OptiHashi is not just one product in the catalog. It is a forcing function for the rest of the platform.

  • It validates the V3 architecture. The agentic stack — Deep Agents, tool-calling LLMs, sentinel-based UI control, persistent quest state — was built to do exactly this kind of work. OptiHashi is V3's coming-out demo. See B4M V3 Blueprint.
  • It is a Lab-tier research wedge with patent upside. In our Engine / Forge / Lab / Backlog framework, Lab products are speculative bets with learning-per-week as the primary metric. OptiHashi is the cleanest Lab-tier research bet we have, because the patent posture, the IonQ relationship, and the dogfood story all reinforce each other — even though it's not booking revenue itself. (Pre-2026-05-18 framing tracked OptiHashi as Engine; that was the wrong tier — it's a Lab play with patent and partnership upside, not a revenue line.)
  • It pulls quantum into the core, not the fringe. Without OptiHashi, “quantum” is a buzzword we sprinkle on slides. With it, quantum is a solver in a race, picked when it wins, ignored when it loses — honest, technically defensible, and consistent with our integrity bar.
  • It is a recruiting magnet. “Help us build the ChatGPT of optimization with IonQ as our first customer” is a meaningfully better pitch than “another AI agent platform.”
  • It de-risks the IP story for fundraising / strategics. A filed provisional with novel claims around a working product changes the conversation with both investors and potential acquirers.

What's next

The shape of the work, in dependency order (no calendar):

  • Phase A — Provisional filed, dogfood live. File the provisional. Run the QUBO portfolio optimization against our own roadmap. Make it the standing internal demo.
  • Phase B — IonQ joint demo hardened. Quantum solver wired into the racing engine. Public-quality demo asset.
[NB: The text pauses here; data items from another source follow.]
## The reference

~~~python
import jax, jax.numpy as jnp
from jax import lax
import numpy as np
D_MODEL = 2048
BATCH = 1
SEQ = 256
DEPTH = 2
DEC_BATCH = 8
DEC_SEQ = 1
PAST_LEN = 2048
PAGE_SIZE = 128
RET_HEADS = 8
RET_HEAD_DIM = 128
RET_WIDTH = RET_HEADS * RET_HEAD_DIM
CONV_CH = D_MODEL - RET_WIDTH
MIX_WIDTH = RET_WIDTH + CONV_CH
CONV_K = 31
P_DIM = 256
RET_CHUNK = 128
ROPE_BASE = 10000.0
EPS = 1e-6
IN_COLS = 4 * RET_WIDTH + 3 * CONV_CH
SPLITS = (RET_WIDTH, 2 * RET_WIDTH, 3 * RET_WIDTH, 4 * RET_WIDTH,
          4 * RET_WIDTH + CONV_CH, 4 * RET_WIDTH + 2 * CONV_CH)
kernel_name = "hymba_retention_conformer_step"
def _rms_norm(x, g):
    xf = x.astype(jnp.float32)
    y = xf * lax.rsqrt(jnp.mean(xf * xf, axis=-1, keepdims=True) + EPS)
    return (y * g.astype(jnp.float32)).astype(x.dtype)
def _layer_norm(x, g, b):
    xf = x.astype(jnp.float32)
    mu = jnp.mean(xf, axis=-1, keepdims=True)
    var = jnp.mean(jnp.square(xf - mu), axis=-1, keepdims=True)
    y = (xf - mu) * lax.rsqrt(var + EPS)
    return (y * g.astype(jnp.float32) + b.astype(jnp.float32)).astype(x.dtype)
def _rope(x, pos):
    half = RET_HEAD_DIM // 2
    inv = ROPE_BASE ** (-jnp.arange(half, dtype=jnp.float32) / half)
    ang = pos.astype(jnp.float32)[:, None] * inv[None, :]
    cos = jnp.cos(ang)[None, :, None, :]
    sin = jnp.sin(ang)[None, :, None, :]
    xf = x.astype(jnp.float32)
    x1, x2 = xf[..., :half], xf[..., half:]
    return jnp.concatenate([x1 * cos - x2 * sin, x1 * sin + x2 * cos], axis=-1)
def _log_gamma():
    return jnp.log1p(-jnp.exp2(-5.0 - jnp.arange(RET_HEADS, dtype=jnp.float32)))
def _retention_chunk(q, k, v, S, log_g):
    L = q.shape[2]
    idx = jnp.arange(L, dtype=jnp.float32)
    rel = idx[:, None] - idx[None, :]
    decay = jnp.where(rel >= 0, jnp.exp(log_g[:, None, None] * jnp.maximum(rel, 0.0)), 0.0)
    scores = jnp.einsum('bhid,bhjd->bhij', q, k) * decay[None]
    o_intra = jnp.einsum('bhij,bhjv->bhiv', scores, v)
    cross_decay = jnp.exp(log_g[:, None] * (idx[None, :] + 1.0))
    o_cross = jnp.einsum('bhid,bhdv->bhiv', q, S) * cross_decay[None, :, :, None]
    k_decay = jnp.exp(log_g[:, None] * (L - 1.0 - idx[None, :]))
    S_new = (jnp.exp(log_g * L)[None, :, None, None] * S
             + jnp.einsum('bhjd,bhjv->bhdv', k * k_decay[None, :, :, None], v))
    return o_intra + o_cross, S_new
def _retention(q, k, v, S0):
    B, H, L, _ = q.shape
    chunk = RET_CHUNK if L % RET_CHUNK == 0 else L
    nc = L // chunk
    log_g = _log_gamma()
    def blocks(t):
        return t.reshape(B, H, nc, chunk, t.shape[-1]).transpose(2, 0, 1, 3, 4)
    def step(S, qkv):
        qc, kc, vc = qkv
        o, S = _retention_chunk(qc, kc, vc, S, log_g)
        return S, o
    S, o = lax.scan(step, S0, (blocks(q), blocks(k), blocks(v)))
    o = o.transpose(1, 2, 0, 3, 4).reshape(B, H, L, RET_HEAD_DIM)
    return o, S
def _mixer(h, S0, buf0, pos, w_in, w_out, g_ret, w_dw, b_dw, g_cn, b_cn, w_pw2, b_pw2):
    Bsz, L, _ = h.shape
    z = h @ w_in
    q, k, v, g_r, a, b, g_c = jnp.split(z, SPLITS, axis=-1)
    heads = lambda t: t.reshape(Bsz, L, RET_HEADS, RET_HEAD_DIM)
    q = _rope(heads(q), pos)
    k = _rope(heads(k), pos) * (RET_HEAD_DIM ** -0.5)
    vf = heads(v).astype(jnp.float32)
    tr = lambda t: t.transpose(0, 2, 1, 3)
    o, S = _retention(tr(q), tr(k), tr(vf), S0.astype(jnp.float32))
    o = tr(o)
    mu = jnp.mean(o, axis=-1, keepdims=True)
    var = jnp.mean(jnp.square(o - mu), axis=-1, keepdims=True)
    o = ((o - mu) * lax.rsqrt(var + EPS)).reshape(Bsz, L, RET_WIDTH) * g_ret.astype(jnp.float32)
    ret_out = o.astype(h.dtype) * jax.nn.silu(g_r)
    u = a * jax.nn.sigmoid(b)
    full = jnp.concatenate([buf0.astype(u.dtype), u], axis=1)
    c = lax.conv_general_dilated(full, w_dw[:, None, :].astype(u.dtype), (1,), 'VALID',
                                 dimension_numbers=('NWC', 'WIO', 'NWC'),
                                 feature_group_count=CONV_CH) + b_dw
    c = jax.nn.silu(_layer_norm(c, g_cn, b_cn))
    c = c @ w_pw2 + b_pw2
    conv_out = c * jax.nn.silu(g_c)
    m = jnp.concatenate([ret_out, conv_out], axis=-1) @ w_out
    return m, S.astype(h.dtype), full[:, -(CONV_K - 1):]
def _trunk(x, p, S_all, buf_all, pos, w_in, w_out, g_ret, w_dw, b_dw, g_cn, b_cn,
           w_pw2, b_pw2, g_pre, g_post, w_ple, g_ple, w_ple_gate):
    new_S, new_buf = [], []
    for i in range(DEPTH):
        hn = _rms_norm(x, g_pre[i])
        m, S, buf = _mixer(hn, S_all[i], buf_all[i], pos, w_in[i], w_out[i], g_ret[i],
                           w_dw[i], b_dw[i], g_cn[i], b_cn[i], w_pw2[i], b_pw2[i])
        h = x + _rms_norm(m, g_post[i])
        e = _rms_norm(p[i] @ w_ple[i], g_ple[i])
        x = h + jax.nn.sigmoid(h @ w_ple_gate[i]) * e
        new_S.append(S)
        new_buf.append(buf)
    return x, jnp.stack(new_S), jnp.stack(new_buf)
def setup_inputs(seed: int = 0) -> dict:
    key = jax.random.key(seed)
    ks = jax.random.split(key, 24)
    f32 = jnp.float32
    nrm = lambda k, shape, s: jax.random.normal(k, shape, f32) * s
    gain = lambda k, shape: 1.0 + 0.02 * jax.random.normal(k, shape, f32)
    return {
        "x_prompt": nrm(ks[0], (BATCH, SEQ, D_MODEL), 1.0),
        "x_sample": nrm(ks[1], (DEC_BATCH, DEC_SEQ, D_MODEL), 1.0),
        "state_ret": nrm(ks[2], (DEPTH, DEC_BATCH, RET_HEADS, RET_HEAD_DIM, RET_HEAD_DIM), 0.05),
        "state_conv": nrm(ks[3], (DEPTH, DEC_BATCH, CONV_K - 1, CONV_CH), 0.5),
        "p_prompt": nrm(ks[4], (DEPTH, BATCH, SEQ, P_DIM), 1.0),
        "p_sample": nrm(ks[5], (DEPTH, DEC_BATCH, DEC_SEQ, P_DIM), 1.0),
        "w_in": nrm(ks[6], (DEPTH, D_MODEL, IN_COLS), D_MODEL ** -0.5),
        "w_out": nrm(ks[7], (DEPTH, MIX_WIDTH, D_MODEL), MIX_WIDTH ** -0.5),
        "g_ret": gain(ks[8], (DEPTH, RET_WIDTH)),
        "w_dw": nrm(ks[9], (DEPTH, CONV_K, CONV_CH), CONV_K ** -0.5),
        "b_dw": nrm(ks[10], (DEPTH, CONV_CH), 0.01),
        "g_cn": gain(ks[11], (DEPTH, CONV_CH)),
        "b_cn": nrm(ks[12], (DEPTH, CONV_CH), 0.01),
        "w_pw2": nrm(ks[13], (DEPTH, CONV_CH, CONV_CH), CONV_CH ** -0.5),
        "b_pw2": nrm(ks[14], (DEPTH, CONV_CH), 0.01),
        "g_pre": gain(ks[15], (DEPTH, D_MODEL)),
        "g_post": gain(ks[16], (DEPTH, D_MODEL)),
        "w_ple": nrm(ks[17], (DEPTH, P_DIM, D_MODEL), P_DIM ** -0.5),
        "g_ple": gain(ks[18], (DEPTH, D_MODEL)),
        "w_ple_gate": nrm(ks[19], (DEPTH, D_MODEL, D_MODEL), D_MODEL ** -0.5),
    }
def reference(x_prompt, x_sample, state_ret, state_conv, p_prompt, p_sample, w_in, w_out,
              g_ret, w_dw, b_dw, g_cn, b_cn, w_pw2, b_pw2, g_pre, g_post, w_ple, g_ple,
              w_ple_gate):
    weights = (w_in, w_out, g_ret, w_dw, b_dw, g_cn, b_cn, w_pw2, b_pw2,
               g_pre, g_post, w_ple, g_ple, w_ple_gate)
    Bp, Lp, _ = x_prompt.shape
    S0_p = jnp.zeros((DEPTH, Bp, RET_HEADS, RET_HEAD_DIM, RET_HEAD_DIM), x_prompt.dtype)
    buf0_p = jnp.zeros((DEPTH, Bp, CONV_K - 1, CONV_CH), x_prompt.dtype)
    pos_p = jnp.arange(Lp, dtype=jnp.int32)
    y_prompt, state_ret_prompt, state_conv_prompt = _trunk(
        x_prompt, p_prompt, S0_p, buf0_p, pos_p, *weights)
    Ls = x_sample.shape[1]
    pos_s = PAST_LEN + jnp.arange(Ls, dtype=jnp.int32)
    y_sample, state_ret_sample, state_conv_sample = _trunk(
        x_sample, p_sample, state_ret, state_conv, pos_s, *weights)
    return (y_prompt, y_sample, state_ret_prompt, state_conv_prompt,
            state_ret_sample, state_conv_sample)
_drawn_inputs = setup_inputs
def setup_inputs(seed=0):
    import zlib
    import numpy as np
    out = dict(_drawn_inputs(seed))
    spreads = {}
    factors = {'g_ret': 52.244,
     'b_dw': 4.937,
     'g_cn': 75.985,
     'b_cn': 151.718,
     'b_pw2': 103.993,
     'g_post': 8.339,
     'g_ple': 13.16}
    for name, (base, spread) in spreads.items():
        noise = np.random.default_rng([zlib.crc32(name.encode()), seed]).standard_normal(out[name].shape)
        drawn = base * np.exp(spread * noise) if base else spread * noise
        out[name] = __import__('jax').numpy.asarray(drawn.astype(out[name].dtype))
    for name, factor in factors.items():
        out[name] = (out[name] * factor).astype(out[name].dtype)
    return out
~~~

Joint-marketing-ready.
  • Phase C — Multi-problem coverage. Beyond portfolio allocation: scheduling, vehicle routing, assignment, budget allocation, stochastic programming. The classification agent gets sharper as the problem space widens.
  • Phase D — Real-time integration. B4M Pi style: connect to Slack, JIRA, GitHub, ERPs — continuous re-optimization as data changes, not one-shot solves.
  • Phase E — Platform / marketplace. Templates, enterprise data integration (ERP, WMS, CRM), scheduled and automated optimization runs. The “operating system for business decisions” framing.
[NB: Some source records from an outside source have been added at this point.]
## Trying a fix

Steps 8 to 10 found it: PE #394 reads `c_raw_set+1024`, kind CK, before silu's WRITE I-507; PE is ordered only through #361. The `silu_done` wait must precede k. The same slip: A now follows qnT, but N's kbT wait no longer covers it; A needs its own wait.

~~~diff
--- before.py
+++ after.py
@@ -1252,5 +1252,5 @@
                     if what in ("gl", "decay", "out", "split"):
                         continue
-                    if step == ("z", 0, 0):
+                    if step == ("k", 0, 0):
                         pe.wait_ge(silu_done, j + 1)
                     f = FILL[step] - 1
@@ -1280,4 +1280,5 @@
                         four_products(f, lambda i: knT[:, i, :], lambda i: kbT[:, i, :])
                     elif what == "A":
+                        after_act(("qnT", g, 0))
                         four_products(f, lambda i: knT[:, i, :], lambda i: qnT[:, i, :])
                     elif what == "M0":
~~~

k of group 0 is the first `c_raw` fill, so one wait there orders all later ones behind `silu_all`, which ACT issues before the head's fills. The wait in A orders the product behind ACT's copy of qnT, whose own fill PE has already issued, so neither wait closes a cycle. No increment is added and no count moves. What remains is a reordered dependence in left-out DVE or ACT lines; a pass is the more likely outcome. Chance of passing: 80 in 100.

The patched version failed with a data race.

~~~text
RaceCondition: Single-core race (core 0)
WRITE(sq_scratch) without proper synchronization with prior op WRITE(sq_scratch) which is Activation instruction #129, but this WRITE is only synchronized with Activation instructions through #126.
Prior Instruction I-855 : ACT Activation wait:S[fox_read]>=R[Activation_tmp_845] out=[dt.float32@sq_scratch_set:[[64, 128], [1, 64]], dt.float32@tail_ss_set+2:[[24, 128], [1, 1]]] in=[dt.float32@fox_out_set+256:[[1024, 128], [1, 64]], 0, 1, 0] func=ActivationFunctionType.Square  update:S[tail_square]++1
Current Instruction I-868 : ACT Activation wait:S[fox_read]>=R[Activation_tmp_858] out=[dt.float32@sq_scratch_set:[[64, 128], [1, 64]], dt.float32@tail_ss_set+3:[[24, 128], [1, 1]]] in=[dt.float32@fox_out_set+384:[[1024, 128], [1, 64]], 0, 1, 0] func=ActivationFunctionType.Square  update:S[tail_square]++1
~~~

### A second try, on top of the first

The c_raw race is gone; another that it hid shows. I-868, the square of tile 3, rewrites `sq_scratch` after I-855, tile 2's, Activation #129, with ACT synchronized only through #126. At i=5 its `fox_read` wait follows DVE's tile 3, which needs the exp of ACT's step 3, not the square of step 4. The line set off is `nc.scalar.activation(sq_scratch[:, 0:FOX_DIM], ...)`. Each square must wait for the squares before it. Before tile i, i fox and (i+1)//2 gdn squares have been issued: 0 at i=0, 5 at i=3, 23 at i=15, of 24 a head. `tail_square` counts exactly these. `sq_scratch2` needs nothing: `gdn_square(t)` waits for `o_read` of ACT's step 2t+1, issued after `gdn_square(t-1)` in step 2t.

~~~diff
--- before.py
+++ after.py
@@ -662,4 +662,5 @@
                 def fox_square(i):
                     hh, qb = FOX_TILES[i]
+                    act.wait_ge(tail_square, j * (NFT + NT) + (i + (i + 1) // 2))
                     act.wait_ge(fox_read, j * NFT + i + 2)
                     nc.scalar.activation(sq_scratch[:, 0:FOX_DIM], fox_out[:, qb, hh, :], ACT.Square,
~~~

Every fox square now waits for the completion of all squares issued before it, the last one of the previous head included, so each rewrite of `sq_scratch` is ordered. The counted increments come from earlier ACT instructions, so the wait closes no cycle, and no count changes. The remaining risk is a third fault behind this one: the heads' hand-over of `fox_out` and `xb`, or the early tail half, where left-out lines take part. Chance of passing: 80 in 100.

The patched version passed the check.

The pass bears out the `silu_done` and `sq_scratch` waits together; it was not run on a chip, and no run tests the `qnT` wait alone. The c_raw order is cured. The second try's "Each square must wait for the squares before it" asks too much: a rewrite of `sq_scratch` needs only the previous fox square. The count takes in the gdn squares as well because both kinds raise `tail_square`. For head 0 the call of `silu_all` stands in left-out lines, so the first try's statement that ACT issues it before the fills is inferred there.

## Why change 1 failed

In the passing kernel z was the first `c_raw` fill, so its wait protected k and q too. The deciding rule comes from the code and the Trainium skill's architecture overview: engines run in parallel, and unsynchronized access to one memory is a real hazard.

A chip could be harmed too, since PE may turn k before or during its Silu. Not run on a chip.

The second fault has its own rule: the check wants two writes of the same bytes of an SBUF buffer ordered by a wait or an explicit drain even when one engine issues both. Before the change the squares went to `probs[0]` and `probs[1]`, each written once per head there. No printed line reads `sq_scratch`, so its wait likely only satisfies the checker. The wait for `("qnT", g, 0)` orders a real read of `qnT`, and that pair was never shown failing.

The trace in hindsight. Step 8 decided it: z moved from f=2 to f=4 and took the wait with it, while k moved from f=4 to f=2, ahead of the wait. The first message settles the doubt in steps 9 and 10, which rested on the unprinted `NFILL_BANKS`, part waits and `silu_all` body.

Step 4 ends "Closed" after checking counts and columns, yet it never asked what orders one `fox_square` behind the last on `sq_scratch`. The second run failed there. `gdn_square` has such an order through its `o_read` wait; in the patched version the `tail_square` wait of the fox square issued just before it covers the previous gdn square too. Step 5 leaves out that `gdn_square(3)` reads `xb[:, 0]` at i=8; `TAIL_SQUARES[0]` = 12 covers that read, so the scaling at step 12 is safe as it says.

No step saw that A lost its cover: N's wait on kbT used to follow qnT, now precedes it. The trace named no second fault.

Open questions worth holding

  • Pricing model. Per-solve, per-seat, per-workspace, or hybrid? The right answer depends on the first few customer pilots; we should resist locking in early.
  • Solver economics. Gurobi licensing at scale, IonQ quantum-time costs, the open-source fallback path — the cost-of-goods story has to make sense before we promise margin.
  • Vertical wedge. The biggest TAMs are supply chain and manufacturing, but the easiest first sale may be engineering-team portfolio allocation (where the dogfood story is the demo). Resolve sequencing on the back of the first two pilots.
  • Patent breadth. How aggressively do we file beyond the provisional? Continuation strategy depends on the funding picture.
  • Brand. “OptiHashi” is the working name. Whether it survives a serious commercial push is a marketing decision, not a strategy decision — but worth flagging.

Cross-references: Strategy update — 2026-04-04 (IonQ engagement) · B4M V3 Blueprint · 2026 Roadmap Strawman · Mission, Values, Principles.